Records from a collection
┄┄┄┄┄┄┄┄┄┄┄┄┄┄┄┄┄┄┄┄
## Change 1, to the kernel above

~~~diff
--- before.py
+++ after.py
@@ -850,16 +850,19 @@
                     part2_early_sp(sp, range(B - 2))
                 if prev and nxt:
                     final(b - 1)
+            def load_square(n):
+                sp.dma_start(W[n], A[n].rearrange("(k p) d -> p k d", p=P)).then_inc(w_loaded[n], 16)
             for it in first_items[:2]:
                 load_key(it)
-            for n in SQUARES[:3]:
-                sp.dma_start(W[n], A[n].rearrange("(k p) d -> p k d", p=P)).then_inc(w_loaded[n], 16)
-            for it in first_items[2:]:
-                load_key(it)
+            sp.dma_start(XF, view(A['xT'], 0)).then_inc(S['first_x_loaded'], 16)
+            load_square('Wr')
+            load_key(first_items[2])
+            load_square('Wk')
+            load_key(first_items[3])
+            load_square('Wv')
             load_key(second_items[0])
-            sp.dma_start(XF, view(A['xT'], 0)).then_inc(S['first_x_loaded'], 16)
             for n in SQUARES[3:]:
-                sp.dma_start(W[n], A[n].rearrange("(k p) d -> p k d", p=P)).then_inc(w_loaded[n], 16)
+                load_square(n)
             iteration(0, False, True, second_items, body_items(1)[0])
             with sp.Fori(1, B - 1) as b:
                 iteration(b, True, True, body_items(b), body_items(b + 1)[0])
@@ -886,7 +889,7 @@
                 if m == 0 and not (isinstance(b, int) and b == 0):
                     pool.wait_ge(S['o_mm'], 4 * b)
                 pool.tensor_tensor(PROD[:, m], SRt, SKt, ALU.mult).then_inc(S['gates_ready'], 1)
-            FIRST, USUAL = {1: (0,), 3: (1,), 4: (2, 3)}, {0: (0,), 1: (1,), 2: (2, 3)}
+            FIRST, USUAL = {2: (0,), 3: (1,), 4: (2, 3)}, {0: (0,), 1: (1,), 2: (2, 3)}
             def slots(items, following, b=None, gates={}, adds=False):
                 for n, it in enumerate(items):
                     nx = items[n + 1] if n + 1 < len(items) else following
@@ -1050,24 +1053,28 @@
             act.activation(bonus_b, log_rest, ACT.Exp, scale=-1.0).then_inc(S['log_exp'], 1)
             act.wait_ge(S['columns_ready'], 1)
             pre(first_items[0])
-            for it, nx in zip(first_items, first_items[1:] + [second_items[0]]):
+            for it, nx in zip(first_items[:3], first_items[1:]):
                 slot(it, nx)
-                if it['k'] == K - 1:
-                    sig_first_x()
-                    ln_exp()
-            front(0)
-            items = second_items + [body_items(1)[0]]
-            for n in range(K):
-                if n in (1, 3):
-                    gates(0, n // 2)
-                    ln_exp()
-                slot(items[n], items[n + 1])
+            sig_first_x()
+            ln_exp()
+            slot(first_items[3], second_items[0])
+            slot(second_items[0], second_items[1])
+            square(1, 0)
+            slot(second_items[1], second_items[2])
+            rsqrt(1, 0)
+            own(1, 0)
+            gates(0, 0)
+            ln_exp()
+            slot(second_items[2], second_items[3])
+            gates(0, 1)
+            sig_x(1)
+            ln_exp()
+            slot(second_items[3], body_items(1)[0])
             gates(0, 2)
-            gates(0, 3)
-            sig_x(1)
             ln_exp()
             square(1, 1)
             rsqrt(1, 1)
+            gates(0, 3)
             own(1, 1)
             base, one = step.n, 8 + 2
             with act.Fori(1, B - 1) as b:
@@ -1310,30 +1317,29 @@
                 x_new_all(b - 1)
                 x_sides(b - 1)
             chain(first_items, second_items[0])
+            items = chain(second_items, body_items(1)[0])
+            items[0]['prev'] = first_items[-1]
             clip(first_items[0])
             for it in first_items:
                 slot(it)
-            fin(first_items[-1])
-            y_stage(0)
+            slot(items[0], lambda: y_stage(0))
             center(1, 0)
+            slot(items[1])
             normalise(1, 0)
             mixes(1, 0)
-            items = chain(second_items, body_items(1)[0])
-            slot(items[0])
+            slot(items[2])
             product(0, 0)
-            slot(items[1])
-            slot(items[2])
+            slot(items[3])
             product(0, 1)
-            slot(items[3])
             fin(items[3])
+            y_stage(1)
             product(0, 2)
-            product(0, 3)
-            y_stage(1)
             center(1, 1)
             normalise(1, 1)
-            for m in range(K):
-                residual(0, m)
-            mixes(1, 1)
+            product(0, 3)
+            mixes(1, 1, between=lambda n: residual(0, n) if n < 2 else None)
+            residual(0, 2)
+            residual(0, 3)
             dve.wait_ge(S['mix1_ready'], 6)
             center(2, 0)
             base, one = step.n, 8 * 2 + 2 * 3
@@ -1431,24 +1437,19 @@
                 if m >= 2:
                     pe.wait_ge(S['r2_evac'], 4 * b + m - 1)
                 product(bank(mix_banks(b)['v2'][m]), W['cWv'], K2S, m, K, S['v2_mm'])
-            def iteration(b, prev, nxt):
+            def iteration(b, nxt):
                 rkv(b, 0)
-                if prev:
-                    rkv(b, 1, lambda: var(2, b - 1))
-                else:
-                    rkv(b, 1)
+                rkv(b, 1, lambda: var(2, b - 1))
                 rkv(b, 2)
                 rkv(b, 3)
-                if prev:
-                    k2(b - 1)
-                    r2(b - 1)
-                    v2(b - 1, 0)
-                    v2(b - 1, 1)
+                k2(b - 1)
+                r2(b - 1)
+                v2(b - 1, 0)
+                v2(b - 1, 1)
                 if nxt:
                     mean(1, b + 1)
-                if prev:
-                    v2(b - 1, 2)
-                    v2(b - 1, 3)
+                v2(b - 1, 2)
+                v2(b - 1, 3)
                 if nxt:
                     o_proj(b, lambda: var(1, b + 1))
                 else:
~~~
┄┄┄┄┄┄┄┄┄┄┄┄┄┄┄┄┄┄┄┄
THE PROBLEM: Your answer should consist of each line of the data above in which the word "view" occurs.

RESPONSE AREA:
+            sp.dma_start(XF, view(A['xT'], 0)).then_inc(S['first_x_loaded'], 16)
-            sp.dma_start(XF, view(A['xT'], 0)).then_inc(S['first_x_loaded'], 16)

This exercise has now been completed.